RICHARD BURTON was just 21 in February 1944 as the Cassino Battle unfolded on the Gustav Line in Italy. Eight months later he had won a remarkable Victoria Cross, without a scratch upon him. He was a private serving with 1st Battalion, the Duke of Wellington's Regiment. His CO was killed in the action and his Officer Commanding (A Company) was wounded. It occurred during a violent assault north of Florence, at Monte Ceco, for which the regiment received its 72nd battle honour.

The regular battalions of 'The Dukes' both distinguished themselves: 1 DWR in Africa and Italy and 2 DWR as part of the Chindits in Burma. The 1st Battalion represented 1 Division in the ceremonial march into Rome on 8 June, Dick Burton among them, their colonel wearing his second DSO.

There are supposedly three qualities of VC: for self-survival, as at Rorke's Drift; for crushing the enemy, as at Monte Ceco; for giving one's life to save others, as with Dr Noel Chavasse, VC and bar, MC, RAMC. Burton's was very high in the second category.

He came from a gentle family in Melton Mowbray, Leicestershire, where he was schooled till 14. He followed his forebears into the building trade, till he was 19; and then, after the Second World War, till he retired in 1986. Trained in soldiering by the Northants in 1942 as a teenager, he joined the Duke of Wellington's to go to French North Africa, where he experienced soldiering in the Tunisian campaign. His OC A Company was Captain Freddie Huskisson, who - characteristic of the Dukes - already had eight rugby caps for England.

With his regiment, Private Burton went into the capture of the Isle of Pantellaria in 1943, the Anzio beach landing in January 1944, and the long slog up Italy.

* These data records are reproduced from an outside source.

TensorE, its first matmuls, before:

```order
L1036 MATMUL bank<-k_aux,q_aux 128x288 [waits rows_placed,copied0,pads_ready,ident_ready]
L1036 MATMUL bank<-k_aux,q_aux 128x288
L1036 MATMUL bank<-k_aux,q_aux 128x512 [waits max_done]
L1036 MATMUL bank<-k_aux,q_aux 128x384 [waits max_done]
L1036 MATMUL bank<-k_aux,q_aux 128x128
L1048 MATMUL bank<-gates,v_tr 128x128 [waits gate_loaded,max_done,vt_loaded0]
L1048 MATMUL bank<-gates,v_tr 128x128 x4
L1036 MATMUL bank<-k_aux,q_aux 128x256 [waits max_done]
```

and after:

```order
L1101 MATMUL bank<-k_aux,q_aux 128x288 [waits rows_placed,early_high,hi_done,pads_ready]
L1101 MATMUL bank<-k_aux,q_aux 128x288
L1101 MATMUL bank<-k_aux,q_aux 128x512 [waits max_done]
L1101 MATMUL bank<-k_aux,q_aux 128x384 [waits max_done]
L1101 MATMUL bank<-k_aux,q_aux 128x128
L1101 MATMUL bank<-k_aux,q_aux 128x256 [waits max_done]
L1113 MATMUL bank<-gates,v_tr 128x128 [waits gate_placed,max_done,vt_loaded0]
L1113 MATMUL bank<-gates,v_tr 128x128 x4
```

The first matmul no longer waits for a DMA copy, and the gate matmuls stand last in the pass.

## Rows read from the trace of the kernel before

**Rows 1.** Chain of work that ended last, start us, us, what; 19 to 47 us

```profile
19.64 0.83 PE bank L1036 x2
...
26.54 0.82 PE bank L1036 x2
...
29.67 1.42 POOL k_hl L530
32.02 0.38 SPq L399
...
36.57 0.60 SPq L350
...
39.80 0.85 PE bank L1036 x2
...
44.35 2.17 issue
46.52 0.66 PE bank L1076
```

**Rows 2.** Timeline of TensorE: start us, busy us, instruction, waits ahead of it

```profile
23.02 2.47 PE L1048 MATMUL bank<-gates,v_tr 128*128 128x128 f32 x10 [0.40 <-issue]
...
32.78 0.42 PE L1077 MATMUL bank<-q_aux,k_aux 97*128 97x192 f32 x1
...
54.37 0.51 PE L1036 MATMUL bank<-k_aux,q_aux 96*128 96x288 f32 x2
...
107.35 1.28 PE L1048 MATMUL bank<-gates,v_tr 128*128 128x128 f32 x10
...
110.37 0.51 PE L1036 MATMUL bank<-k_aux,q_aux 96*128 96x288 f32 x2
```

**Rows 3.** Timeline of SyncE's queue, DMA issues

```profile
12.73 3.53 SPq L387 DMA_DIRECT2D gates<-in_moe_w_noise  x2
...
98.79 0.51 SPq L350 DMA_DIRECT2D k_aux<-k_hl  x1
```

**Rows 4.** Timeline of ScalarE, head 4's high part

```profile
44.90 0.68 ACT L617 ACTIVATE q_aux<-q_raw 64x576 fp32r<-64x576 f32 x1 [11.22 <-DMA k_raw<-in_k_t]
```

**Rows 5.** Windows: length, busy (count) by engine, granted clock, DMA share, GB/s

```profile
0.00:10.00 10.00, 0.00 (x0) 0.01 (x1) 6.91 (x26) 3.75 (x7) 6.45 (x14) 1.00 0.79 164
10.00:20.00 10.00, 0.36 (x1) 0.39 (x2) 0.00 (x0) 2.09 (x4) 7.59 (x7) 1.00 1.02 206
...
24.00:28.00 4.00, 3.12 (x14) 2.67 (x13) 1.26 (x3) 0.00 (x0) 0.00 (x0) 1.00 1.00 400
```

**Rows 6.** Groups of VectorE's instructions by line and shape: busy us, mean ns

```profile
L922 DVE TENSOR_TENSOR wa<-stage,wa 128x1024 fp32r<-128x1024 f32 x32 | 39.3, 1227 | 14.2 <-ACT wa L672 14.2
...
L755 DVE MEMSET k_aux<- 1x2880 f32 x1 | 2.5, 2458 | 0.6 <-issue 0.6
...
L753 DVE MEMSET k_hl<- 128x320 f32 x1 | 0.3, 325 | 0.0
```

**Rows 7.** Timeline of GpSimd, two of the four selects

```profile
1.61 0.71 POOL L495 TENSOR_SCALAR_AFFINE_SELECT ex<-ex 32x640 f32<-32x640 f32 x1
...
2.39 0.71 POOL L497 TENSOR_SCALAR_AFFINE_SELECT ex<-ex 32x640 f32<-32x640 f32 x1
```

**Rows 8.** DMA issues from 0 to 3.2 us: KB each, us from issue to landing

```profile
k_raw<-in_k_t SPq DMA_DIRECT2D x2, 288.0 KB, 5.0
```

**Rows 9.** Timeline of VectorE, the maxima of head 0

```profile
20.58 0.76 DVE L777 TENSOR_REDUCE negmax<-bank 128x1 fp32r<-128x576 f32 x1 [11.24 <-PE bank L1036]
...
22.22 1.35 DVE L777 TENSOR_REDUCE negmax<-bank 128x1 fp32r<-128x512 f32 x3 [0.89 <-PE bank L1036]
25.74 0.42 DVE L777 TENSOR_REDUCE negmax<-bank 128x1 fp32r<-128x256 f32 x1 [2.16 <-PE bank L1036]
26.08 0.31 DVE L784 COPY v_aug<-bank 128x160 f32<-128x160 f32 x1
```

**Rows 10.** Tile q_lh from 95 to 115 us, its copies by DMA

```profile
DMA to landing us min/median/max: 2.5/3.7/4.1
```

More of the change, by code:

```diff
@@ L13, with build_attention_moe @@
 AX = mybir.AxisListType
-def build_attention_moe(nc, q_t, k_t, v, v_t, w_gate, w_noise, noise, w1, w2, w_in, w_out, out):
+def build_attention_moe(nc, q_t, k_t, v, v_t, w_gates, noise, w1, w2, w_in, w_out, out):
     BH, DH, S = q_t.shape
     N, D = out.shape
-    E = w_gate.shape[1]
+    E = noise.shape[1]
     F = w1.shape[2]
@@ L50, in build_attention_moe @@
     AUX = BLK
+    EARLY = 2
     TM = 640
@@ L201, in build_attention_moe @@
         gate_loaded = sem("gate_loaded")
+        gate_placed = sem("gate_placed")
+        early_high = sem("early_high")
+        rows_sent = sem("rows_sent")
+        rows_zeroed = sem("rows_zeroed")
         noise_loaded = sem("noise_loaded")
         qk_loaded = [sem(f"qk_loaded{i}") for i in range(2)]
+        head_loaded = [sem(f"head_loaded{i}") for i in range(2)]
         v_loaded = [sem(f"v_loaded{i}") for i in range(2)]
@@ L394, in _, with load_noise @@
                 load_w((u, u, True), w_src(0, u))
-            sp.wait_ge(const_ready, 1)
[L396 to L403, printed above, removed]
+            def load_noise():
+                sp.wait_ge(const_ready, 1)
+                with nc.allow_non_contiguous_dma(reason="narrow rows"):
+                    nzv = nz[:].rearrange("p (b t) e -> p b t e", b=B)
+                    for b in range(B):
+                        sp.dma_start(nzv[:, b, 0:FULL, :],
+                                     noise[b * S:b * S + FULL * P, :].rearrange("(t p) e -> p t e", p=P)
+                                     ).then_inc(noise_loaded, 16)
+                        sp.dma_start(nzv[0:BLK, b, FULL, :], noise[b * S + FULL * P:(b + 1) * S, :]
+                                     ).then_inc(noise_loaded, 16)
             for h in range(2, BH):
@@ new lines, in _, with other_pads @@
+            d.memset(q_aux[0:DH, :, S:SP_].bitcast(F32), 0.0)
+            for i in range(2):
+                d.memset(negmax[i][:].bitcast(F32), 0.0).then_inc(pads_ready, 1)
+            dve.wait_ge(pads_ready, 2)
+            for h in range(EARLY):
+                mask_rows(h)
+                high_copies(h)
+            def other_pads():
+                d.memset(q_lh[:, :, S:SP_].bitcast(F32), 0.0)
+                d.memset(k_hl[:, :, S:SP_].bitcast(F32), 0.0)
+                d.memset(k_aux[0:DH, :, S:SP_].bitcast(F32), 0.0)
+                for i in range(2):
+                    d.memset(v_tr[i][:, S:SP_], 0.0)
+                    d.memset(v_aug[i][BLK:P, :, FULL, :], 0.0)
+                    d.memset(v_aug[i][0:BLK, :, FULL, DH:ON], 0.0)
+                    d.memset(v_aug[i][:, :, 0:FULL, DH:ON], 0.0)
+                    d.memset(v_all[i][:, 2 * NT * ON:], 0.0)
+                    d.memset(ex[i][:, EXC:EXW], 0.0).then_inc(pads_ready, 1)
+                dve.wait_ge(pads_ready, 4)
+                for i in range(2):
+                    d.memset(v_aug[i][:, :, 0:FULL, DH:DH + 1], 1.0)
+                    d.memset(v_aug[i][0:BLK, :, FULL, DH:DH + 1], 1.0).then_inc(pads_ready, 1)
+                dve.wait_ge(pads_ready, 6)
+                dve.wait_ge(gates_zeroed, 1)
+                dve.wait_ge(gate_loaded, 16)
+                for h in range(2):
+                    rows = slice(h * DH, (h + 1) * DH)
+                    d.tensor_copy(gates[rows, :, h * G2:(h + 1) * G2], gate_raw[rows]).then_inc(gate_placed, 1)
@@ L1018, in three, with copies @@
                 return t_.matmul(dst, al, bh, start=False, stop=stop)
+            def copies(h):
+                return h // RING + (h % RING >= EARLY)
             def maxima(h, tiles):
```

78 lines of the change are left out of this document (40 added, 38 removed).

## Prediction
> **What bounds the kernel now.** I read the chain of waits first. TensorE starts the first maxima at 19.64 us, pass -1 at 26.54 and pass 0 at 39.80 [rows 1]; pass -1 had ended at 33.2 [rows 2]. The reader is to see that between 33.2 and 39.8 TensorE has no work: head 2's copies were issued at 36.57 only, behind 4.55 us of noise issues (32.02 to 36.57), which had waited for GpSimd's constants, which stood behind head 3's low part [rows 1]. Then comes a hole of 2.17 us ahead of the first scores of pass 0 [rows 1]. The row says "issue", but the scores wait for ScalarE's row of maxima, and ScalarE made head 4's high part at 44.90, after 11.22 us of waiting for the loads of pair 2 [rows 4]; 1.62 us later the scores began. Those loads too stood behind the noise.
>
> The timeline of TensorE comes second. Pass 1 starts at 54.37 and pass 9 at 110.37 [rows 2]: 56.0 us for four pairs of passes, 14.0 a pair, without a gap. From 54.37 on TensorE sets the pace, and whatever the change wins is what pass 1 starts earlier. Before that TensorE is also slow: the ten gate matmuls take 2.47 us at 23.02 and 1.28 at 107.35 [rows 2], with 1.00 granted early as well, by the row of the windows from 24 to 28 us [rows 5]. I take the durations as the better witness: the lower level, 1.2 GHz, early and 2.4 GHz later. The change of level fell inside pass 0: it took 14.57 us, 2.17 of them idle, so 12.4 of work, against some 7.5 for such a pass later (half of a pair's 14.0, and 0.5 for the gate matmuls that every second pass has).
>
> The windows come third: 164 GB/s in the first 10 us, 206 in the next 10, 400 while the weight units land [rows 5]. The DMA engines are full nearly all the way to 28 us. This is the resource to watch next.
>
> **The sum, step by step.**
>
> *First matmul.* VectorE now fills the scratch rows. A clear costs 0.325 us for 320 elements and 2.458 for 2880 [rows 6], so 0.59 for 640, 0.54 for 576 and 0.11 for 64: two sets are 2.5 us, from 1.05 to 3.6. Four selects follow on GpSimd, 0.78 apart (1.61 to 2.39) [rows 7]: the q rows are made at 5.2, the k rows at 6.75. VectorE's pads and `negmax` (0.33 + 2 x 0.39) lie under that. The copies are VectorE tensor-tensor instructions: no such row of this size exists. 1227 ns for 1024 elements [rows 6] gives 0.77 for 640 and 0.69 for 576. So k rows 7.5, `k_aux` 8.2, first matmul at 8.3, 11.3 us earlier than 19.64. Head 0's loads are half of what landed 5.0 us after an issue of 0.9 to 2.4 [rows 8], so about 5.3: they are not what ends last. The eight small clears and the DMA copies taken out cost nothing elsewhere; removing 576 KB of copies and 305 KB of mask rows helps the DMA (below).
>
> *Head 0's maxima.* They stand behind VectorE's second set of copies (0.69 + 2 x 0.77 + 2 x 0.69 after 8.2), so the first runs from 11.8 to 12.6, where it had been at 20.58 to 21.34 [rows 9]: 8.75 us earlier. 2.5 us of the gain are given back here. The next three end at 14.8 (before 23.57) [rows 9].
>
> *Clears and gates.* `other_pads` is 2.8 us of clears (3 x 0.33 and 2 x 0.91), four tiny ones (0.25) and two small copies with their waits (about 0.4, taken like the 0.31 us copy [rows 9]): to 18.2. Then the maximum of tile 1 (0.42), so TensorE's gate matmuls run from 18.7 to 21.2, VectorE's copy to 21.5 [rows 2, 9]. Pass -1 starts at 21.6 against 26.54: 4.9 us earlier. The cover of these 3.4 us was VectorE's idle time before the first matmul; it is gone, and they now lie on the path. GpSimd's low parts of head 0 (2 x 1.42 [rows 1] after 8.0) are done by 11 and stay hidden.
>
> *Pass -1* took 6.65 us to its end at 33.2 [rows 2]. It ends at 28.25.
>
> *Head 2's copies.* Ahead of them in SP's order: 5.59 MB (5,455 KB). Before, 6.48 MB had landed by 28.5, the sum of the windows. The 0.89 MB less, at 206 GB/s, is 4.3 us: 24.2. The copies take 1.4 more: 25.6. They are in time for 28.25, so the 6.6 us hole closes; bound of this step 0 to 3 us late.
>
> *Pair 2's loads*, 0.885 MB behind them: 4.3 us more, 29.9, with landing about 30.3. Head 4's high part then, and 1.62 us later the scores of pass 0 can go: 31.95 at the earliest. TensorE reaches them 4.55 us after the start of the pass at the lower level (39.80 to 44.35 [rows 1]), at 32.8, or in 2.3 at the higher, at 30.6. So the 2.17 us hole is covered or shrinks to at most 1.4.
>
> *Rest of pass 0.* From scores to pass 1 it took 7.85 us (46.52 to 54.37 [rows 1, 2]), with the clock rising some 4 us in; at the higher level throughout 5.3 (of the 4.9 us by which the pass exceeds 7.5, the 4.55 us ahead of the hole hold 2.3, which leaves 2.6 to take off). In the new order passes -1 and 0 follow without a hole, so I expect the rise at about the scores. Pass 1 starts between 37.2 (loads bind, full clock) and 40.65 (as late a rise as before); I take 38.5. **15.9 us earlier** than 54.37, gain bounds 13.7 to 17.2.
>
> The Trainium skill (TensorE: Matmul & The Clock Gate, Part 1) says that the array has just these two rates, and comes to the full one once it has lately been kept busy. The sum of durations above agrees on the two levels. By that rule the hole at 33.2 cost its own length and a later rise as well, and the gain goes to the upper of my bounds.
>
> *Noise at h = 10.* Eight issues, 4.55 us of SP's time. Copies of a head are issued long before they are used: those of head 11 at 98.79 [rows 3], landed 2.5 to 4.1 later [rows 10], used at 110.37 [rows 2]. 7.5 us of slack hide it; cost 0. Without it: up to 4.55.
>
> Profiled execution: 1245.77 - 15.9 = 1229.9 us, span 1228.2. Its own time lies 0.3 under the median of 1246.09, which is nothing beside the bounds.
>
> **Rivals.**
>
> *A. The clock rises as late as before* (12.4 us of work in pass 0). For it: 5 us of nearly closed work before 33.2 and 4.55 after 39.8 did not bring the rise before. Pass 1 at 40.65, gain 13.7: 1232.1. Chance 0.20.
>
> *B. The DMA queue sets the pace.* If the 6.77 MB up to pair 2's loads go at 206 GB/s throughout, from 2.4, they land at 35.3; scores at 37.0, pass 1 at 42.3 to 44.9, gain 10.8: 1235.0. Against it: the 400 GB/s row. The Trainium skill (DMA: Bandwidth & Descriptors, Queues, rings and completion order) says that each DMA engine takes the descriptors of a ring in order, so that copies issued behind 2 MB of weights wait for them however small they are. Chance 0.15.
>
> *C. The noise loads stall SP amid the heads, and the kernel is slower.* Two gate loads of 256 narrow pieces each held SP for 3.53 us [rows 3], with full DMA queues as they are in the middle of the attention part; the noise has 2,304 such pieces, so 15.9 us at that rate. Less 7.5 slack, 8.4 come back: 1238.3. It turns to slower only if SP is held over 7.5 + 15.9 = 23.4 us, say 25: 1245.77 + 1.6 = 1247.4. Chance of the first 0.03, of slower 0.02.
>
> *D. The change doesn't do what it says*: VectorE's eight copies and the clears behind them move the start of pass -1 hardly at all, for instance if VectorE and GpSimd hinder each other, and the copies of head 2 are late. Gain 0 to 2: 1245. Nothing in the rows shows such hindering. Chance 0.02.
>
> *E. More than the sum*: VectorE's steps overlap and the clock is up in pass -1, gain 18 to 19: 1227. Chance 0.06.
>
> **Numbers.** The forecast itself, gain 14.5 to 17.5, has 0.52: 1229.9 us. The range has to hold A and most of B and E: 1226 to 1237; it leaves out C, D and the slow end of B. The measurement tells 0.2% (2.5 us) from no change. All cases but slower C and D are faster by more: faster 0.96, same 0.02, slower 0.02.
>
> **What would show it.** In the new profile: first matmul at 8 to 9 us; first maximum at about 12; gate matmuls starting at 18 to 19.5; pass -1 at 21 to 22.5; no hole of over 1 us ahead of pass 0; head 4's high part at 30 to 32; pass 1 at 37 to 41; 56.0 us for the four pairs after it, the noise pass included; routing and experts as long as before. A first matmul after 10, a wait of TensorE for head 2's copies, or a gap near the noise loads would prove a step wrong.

Anzio cost the Dukes 11 officers and 250 other ranks wiped out. Burton's OC was wounded.

The northward slog was most costly. Weather reduced the battalion to mule transport, laden mules becoming 'bellied' under the weight of ammunition or stores. Thus the Dukes confronted the Gothic Line in October 1944, and notably a crucial 2,000ft feature - Monte Ceco - which held up the Allied advance. A six-day battle ensued in rain. The initial attack from the south failed, mud in place knee-deep being a cause. A silent second attack from the west was launched in a downpour under heavy German mortar fire on the evening of 8 October.

In the final stage Capt A. Burns took Burton, the runner, with his platoon through to assault the crest, held by five Spandau machine-gun teams. Despite withering German fire, Burton managed to kill the first team with his tommy-gun; and similarly the next, till his ammunition ran out. He then picked up a Bren light machine gun and, firing from the hip, neutralised two further German machine-gun teams, allowing his company to consolidate on the forward slope of Monte Ceco.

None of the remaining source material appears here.